Pfft, who says you ONLY need a calculator?

(Image from Intel)

Netburst architecture was designed to get very large clock rates at the expensive of heat — and performance. At the time, the race between Intel and its competitors was clock rate: the higher the clock the better it was for marketers despite a 1.3 GHz Athlon wrecking a 3.2 GHz Celeron in actual performance. If you are in the mood for a little chuckle, this marketing strategy was all destroyed when AMD decided to name their processors “Athlon XP 3200+” and so forth rather than by their actual clock rate. One of the major reasons that Netburst was so terrible was branch prediction. Branch prediction is a strategy you can use to speed up a processor: when you reach a conditional jump from one chunk of code to another, such as “if this is true do that, otherwise do this”, you do not know for sure what will come next. Pipelining is a method of loading multiple commands into a processor to keep it constantly working. Branch prediction says: “I think I’ll go down this branch” and loads the pipeline assuming that is true; if you are wrong, you need to dump the pipeline and correct your mistake. One way that Pentium Netburst kept high clock rates was by having a ridiculously huge pipeline, 2-4x larger than the first generation of Core 2 parts which replaced it; unfortunately the Pentium 4 branch prediction was terrible keeping the processor stuck needing to dump its pipeline perpetually.

The sum of all tests… at least time-based ones.

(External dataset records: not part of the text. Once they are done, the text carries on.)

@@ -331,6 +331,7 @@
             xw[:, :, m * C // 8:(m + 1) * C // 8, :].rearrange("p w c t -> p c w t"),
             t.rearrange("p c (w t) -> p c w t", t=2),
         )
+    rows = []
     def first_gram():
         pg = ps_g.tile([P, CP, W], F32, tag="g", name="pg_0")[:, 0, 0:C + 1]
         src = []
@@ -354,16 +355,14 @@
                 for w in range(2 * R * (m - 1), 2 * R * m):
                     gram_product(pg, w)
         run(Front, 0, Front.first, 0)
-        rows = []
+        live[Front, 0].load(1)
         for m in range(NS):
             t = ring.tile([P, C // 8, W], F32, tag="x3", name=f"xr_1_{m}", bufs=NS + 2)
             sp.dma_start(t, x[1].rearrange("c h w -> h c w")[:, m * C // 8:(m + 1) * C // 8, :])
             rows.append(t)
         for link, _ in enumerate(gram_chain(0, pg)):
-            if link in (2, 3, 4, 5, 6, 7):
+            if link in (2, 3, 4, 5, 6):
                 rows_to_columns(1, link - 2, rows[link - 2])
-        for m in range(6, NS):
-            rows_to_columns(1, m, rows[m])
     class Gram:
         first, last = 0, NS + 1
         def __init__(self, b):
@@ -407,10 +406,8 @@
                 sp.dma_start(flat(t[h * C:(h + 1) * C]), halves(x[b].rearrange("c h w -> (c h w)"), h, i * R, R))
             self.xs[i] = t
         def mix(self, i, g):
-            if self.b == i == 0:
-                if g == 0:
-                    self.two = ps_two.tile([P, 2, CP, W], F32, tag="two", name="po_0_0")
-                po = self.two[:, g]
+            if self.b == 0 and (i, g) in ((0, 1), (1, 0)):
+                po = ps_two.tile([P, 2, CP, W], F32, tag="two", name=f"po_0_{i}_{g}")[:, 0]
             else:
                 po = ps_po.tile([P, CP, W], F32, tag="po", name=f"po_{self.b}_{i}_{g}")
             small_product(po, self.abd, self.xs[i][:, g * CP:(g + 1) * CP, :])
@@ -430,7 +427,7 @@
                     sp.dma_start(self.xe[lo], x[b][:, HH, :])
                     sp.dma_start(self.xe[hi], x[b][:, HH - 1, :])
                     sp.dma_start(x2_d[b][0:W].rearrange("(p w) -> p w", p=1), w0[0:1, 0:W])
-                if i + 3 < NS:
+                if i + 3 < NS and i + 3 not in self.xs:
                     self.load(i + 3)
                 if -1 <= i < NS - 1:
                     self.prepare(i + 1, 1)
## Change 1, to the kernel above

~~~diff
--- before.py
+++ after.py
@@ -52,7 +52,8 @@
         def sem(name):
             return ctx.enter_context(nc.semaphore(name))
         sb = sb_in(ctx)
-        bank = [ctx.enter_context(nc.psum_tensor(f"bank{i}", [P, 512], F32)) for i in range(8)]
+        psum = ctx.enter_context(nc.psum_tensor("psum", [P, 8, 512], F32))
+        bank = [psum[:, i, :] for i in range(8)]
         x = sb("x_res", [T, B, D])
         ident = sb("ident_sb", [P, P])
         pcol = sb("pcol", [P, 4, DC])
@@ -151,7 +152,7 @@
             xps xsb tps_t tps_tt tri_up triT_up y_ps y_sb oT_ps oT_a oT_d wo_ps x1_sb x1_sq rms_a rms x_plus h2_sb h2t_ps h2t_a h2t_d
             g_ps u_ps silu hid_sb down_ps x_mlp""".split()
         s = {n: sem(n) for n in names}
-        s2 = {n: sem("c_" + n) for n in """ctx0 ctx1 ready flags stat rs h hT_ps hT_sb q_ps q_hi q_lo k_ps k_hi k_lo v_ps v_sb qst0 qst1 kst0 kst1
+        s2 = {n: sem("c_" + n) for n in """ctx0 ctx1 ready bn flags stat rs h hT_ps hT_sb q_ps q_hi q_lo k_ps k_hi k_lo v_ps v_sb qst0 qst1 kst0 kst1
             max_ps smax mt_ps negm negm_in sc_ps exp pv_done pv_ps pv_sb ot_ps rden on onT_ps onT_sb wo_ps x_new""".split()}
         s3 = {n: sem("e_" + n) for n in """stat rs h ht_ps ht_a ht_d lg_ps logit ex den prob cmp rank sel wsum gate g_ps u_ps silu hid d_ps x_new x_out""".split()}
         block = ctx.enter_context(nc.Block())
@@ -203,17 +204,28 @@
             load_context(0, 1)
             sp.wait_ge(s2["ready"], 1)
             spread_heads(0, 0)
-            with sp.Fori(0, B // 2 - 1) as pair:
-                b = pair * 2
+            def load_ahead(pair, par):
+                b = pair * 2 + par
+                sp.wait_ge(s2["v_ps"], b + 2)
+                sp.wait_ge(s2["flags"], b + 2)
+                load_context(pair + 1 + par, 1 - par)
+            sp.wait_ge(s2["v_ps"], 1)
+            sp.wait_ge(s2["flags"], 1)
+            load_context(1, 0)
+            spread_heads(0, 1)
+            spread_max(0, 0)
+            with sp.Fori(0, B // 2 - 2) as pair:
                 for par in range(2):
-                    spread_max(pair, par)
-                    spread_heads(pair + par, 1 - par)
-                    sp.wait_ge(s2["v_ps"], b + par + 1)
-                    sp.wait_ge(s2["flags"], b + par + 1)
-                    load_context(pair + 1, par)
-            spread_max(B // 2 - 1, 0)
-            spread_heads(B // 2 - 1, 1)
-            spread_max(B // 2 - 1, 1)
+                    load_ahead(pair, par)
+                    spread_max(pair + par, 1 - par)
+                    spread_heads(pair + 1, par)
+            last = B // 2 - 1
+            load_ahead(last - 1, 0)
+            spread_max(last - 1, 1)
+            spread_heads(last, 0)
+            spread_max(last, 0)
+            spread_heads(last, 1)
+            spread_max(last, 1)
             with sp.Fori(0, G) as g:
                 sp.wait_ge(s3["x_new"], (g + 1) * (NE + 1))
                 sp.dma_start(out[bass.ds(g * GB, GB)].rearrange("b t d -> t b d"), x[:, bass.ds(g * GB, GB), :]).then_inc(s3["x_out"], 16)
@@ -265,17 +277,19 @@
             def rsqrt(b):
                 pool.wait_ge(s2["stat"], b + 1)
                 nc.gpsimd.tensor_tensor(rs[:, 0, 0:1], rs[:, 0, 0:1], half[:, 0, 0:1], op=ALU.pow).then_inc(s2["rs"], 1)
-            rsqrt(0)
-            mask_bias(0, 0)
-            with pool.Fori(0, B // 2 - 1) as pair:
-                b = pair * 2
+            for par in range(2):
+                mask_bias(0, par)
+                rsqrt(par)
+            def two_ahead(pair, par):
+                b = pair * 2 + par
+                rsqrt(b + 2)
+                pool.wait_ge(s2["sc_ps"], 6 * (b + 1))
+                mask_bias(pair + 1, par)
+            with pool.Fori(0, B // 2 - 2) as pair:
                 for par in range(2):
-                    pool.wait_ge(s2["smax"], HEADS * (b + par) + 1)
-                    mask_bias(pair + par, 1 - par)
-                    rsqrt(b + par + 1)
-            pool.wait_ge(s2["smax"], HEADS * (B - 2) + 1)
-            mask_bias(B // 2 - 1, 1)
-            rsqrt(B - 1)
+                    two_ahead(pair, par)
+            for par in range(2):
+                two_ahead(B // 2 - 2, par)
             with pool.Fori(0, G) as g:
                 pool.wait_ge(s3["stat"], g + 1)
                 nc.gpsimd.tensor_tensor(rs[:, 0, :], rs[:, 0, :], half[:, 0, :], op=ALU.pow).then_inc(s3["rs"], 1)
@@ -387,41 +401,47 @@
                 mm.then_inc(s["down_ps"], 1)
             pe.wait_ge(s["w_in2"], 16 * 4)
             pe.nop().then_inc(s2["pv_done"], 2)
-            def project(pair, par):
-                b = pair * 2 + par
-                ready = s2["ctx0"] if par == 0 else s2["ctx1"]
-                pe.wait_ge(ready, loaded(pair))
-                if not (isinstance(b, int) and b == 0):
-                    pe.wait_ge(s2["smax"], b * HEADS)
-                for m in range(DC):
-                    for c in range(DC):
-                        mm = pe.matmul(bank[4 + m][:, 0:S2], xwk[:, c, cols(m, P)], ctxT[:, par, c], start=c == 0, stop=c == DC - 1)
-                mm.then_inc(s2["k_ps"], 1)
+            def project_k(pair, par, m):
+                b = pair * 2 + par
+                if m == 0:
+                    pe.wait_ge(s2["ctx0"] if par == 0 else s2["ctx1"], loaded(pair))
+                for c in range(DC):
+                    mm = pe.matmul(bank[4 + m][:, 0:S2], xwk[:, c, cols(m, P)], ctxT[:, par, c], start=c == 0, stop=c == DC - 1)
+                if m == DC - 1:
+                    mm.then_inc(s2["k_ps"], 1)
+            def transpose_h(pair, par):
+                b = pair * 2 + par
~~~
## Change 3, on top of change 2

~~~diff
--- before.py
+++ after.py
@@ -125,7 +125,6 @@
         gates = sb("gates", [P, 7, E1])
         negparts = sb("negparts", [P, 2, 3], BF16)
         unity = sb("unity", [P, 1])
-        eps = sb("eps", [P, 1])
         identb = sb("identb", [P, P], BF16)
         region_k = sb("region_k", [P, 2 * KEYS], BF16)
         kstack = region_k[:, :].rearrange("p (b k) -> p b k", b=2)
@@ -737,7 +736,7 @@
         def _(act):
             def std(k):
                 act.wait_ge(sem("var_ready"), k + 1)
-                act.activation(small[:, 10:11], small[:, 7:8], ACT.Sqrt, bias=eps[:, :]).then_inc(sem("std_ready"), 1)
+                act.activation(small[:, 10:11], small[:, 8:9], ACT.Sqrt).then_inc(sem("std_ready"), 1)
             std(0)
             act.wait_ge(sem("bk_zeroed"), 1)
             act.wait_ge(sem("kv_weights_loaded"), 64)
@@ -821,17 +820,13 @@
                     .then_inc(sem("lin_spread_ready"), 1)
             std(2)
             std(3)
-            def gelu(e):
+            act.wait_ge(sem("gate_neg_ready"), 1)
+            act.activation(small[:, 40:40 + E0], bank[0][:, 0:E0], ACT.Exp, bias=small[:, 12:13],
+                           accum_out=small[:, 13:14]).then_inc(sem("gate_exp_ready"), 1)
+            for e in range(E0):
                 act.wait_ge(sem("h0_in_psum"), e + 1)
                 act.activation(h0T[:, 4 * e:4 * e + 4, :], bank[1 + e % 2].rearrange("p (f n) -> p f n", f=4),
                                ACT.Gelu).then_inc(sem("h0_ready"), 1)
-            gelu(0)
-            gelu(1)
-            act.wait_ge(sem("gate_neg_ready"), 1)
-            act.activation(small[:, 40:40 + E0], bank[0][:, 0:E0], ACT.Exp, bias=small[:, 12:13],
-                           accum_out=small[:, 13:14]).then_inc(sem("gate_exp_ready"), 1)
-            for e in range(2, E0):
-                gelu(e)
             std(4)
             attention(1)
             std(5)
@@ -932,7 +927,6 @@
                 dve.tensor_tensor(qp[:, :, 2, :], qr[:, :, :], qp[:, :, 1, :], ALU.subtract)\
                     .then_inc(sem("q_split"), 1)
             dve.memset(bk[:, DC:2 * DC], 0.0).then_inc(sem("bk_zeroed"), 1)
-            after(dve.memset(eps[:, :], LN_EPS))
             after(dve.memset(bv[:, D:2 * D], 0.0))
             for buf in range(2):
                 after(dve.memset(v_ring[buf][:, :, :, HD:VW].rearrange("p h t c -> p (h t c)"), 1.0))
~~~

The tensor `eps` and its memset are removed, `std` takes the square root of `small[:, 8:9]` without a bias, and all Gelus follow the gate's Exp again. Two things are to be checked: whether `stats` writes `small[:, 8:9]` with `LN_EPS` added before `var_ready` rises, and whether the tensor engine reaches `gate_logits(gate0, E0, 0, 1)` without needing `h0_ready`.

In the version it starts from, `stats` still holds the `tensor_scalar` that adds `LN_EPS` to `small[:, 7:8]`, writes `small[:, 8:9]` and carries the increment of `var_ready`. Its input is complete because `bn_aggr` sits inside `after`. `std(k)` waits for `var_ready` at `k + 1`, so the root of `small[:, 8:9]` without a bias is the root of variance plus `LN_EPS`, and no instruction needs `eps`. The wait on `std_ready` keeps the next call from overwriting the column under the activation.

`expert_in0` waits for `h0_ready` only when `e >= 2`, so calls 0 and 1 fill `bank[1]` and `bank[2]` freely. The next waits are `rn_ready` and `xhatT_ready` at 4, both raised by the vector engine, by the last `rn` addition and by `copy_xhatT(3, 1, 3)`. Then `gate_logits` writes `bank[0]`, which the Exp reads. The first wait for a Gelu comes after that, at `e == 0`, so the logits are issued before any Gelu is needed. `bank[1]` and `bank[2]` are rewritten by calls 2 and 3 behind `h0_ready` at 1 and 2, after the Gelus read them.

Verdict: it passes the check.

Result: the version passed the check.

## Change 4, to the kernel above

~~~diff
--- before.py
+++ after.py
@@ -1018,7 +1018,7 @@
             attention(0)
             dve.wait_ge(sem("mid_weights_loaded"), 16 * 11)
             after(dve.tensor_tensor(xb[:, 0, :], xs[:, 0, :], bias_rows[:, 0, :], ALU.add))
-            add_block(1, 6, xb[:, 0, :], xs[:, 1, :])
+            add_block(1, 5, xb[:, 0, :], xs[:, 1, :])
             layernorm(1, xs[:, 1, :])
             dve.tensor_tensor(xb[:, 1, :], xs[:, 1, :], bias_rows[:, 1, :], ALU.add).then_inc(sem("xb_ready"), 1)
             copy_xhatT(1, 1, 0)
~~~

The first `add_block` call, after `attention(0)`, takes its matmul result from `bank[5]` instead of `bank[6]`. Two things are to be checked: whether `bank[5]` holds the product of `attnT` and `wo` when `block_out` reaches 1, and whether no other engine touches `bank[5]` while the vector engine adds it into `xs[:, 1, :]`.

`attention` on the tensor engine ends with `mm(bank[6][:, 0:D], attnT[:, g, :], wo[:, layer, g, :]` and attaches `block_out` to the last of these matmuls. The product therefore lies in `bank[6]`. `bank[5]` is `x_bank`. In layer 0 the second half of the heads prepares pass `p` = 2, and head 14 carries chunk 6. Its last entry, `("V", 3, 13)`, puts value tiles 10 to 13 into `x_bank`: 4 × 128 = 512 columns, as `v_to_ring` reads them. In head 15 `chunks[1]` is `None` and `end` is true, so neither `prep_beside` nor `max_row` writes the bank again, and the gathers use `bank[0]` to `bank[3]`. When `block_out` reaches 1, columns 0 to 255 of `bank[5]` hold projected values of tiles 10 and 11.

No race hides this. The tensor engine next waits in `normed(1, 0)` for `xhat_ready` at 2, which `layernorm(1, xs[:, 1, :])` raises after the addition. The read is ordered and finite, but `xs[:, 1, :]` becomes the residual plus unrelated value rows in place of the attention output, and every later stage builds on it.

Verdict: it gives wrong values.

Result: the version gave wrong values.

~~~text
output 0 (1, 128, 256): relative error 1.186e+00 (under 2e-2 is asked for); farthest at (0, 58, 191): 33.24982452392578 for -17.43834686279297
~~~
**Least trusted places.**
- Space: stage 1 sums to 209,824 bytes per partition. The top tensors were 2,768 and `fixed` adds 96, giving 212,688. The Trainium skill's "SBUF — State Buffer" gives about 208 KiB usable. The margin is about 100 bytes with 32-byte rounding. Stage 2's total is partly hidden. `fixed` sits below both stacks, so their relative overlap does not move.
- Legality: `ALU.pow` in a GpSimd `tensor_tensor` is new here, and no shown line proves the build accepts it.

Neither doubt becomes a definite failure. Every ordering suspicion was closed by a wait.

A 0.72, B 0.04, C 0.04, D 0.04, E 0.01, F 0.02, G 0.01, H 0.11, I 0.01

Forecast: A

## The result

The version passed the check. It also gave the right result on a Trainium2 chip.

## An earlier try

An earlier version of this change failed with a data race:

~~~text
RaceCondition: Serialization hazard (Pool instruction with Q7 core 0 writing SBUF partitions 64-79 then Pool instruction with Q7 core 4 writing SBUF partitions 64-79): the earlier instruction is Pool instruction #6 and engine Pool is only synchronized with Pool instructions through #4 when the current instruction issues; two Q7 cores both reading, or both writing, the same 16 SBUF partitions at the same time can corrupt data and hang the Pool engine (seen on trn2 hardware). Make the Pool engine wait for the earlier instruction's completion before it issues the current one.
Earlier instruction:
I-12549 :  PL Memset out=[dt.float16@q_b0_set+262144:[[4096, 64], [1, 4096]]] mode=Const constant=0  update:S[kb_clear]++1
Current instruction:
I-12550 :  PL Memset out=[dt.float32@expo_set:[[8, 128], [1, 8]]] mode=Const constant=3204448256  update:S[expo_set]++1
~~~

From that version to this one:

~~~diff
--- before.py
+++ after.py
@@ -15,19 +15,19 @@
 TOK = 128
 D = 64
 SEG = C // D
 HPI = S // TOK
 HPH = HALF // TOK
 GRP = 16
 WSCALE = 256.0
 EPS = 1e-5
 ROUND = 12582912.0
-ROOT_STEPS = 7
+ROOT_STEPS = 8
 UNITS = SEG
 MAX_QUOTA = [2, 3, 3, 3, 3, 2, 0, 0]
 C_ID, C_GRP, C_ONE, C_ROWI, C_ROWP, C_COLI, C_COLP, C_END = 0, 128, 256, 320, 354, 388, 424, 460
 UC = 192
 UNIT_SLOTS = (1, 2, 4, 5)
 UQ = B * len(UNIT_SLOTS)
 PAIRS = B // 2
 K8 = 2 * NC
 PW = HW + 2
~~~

(Image from Tom’s Hardware)

Now that we excavated Intel’s skeletons to air them out it is time to bury them again and look at the more recent results. On the AMD side of things, it looks as though there has not been too much innovation on the efficiency side of things only now getting within range of the architecture efficiency that Intel had back in 2007 with their first introduction of Core 2. Obviously efficiency per core per clock means little in the real world as it tells you neither about raw performance of a part nor how power efficient it is. Still, it is interesting to see how big of a leap Intel made away from their turkey of an architecture theory known as Netburst and model the future around the Pentium 3 and Pentium M architectures. Lastly, despite the lead, it is interesting to note exactly how much work went into the Sandy Bridge architecture. Intel, despite an already large lead and focus outside of the x86 mindset, still tightened up their x86 architecture by a very visible margin. It might not be as dramatic as their abandonment of Pentium 4, but is still laudable in its own right.